Suggested Next Steps

  1. Re-read the three docs:

    • docs/RESUME.md
    • docs/CONTAINER_LIFECYCLE_HANDOFF.md
    • docs/MIGRATION_STATUS_REPORT.md
  2. Verify latest .198 state:

    • ssh -i /home/archipelago/.ssh/id_ed25519 -o StrictHostKeyChecking=no archipelago@192.168.1.198 'df -h / /var/lib/archipelago; systemctl is-active archipelago.service; systemctl is-active archipelago-doctor.timer 2>/dev/null || true; systemctl is-active archipelago-reconcile.timer 2>/dev/null || true; sha256sum /usr/local/bin/archipelago'
  3. Start Podman-store-risk review:

    • Search for image/store operations: image_exists, podman image, podman system, podman prune, volume prune.
    • Prefer targeted container status/API calls with timeouts.
    • Avoid new broad store commands.
  4. Continue release code-review/refactor cleanup.
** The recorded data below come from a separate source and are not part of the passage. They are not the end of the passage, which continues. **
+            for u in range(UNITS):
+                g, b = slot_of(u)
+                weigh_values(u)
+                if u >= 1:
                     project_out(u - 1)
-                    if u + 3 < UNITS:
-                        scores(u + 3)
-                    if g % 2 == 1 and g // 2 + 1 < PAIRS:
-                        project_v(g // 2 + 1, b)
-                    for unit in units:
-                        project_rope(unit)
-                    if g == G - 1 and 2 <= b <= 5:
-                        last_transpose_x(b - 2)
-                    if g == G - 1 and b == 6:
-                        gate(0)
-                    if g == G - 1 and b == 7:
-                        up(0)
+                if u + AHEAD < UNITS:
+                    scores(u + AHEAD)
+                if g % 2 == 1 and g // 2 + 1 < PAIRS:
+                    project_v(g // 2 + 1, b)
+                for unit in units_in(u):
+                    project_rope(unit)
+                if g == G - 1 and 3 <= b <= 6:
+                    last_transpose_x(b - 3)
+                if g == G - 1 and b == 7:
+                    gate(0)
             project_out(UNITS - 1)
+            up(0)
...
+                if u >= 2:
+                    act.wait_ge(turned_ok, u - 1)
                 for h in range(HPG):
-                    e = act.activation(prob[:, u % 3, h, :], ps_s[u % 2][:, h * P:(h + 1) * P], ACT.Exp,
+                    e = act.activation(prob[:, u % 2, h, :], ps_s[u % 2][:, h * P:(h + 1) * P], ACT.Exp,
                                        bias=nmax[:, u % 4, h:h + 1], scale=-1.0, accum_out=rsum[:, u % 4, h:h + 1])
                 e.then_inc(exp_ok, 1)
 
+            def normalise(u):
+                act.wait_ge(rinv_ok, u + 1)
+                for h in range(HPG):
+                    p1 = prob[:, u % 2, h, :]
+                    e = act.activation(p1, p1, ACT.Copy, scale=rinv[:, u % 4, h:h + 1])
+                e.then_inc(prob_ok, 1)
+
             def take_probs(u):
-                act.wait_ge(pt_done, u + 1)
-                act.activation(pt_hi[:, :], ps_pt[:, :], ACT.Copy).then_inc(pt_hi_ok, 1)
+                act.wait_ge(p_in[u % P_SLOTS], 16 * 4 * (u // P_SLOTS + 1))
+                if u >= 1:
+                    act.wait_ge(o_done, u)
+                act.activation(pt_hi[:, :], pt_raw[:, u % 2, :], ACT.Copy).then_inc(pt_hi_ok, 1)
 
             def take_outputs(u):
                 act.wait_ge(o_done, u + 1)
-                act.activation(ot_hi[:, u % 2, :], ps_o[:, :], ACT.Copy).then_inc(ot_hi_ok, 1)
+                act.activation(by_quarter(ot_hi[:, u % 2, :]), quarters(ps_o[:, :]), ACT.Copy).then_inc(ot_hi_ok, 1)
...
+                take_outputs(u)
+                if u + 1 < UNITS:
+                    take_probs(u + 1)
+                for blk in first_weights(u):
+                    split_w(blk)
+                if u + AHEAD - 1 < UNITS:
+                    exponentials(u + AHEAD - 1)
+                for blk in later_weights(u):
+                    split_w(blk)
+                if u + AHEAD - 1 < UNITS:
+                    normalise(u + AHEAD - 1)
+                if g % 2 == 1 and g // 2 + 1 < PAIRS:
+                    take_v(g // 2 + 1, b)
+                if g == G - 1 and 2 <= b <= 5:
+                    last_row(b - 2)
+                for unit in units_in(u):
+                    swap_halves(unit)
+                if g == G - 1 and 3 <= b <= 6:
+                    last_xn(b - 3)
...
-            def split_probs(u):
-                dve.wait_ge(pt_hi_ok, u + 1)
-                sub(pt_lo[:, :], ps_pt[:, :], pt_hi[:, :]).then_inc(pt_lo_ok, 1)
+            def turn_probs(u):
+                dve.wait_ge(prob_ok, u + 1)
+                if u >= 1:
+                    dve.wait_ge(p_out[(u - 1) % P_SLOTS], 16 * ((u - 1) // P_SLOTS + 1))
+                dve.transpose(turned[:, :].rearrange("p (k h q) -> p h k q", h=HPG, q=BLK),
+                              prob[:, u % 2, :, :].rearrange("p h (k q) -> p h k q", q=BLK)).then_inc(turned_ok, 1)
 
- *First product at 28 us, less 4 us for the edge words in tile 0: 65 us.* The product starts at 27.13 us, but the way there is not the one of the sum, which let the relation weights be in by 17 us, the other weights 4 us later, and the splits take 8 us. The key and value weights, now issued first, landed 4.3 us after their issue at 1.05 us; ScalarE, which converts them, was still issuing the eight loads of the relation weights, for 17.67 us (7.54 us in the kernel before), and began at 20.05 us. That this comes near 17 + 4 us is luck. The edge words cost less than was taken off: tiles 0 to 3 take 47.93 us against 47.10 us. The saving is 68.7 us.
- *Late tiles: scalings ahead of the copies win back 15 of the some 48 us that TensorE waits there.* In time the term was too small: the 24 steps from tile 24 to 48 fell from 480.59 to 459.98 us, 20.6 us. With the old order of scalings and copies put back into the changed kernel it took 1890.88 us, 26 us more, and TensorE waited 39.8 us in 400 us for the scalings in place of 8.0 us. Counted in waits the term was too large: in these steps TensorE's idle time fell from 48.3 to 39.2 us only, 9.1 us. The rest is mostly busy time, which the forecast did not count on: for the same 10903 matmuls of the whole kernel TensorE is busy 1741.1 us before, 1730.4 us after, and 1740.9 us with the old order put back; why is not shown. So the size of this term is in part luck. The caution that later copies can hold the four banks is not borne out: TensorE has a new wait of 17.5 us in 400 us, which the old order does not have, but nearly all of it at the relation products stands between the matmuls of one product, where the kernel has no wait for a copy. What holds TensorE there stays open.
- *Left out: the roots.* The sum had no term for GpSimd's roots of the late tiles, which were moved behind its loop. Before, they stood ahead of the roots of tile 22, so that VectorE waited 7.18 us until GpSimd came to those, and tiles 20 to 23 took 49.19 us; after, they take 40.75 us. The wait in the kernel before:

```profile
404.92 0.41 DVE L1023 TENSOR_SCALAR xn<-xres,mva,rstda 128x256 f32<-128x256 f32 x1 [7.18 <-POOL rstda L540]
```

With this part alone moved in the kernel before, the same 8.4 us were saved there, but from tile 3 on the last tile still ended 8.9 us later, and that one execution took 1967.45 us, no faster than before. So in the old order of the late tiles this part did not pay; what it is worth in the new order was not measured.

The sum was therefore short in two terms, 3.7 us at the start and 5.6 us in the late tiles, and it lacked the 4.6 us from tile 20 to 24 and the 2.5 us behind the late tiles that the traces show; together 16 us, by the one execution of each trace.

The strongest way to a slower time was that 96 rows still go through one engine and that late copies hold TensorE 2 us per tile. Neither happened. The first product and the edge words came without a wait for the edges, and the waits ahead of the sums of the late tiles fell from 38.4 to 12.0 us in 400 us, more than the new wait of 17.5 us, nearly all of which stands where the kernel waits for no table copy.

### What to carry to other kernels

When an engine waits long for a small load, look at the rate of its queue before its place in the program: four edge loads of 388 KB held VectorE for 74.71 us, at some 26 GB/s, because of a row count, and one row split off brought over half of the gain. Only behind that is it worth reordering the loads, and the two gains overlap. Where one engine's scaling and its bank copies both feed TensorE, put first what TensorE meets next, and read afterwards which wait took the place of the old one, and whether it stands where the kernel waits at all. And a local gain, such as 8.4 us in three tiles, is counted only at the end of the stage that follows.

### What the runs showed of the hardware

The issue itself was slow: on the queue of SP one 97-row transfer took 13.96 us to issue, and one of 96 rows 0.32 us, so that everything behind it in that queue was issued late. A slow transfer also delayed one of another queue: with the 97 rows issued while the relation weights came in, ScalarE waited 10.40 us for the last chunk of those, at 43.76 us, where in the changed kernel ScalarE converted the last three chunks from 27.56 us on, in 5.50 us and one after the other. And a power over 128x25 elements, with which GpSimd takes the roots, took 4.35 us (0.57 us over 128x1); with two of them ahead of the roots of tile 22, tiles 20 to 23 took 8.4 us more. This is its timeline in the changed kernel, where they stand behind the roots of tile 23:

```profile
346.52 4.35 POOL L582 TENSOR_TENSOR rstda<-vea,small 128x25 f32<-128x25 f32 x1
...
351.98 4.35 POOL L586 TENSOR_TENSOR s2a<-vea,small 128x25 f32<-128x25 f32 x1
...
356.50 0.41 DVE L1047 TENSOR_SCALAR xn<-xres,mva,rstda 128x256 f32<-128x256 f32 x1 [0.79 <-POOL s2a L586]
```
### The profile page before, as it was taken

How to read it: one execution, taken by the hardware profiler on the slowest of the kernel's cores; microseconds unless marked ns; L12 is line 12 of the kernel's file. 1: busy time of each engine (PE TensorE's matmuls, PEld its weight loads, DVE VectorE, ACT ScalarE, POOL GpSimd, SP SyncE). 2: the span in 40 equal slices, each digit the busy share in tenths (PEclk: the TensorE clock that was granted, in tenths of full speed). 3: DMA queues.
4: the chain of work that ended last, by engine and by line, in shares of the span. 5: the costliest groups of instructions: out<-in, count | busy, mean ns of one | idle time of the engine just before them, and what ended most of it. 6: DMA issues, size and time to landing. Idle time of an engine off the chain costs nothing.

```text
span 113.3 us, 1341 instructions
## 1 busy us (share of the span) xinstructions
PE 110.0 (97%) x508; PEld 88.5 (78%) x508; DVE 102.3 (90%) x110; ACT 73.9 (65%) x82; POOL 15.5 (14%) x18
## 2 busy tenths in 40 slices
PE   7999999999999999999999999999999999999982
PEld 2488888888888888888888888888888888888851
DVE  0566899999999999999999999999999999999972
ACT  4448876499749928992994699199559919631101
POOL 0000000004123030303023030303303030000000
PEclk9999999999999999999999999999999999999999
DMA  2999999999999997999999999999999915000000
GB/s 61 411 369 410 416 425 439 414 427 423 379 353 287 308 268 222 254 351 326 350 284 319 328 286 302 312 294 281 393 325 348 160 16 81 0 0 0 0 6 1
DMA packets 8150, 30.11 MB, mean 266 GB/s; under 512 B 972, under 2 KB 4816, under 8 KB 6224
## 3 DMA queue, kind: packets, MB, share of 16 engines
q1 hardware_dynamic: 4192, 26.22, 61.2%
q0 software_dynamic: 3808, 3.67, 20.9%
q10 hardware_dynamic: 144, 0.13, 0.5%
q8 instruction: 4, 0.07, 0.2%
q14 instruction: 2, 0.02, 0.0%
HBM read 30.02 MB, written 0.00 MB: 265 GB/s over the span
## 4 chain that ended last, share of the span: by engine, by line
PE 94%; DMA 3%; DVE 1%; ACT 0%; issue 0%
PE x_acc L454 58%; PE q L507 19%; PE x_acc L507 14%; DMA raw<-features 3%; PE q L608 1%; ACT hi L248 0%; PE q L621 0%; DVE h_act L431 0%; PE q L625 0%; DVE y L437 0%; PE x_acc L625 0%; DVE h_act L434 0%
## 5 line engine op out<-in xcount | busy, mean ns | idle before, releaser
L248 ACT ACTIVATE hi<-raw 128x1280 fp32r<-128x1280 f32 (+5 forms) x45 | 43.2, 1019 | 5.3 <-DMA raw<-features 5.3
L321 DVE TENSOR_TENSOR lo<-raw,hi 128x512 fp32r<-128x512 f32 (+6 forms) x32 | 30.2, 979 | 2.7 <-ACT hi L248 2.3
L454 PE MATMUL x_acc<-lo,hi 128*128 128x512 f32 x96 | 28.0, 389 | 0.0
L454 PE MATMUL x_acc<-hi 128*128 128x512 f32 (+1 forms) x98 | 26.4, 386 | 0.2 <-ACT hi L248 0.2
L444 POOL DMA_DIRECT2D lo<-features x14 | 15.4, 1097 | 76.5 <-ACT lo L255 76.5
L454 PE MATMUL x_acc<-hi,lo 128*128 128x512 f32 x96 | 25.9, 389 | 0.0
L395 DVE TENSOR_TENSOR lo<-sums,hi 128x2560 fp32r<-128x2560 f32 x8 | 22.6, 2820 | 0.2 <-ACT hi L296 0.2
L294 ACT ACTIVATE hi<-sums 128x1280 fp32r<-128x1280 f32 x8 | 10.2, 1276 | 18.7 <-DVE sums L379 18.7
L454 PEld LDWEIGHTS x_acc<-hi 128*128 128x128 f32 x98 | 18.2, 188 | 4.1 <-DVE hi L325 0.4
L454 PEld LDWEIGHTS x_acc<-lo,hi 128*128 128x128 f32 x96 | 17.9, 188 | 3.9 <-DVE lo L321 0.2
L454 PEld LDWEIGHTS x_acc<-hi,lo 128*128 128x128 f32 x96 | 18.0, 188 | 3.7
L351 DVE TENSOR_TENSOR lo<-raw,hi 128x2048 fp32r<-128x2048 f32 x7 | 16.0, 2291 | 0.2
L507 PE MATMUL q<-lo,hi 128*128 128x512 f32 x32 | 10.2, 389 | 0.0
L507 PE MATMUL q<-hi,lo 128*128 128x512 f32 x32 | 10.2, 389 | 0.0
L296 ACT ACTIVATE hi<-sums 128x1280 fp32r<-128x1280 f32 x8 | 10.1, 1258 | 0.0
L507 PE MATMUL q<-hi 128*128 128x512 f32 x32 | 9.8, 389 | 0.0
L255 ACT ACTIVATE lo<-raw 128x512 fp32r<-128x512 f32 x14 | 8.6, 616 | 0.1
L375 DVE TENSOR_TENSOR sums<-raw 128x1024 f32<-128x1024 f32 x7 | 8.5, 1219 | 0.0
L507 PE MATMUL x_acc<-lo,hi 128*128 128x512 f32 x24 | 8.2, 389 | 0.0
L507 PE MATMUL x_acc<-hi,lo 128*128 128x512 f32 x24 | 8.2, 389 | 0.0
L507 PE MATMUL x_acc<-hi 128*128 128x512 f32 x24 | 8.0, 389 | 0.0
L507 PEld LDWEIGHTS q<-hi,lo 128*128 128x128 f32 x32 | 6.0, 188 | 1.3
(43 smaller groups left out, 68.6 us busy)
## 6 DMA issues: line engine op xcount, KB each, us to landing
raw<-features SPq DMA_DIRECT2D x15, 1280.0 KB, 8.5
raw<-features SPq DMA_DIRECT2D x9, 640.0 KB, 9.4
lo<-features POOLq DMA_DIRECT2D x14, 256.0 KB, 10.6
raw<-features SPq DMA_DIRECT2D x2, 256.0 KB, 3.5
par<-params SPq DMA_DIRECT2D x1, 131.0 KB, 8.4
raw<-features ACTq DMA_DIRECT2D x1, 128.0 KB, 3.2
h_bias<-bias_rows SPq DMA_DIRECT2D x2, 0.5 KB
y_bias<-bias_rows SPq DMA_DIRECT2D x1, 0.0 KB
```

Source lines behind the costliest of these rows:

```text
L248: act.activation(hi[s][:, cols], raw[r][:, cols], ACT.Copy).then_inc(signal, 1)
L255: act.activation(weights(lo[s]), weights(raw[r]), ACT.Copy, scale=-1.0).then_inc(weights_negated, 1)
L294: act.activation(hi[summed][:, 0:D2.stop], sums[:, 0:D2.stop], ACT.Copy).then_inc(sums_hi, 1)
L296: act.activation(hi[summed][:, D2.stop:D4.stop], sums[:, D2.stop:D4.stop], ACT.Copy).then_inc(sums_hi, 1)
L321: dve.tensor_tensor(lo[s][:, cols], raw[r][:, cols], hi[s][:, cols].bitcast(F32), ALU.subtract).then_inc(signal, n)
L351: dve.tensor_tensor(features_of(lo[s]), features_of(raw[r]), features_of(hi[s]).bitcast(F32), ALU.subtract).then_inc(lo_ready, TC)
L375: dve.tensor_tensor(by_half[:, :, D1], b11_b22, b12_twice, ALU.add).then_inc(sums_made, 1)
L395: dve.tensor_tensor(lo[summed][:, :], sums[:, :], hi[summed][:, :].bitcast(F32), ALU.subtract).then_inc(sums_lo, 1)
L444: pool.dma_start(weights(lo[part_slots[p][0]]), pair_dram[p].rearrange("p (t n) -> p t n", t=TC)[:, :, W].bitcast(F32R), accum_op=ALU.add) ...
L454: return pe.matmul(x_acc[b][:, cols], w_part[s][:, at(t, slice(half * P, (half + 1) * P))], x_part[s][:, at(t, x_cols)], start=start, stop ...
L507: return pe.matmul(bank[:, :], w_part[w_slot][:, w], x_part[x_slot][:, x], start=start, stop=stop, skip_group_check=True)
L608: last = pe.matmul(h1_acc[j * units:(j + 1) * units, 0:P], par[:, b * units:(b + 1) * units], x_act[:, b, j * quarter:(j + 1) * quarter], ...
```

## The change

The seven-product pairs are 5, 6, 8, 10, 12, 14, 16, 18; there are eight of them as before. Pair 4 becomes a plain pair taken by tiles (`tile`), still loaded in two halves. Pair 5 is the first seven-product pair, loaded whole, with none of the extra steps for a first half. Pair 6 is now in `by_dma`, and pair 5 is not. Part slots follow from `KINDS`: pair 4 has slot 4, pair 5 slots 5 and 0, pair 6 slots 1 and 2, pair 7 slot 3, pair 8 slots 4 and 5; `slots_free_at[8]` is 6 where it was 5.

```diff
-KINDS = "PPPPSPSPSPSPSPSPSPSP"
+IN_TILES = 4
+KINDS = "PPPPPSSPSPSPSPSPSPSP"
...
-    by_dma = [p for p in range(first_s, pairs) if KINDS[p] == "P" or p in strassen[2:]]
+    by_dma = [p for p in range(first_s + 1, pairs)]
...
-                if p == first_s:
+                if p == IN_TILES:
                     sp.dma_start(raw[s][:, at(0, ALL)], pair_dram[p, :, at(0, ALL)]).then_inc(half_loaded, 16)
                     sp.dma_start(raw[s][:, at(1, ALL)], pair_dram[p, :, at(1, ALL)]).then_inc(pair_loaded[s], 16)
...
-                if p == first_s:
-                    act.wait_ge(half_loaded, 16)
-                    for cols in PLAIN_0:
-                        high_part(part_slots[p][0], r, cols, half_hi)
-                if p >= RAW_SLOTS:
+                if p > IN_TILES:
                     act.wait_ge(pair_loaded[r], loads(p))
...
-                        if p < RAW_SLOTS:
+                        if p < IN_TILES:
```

  5. If approved, run backend-restart validation and then host-reboot validation.


Current Release Readiness Estimate

  • Credible release candidate: closer now, roughly 87-91%.
  • Production-quality release developers will love: still closer to 73-79%.

The biggest improvement in the latest pass is that broad lifecycle is green again on the latest backend. The biggest remaining technical risk is Podman store/socket health.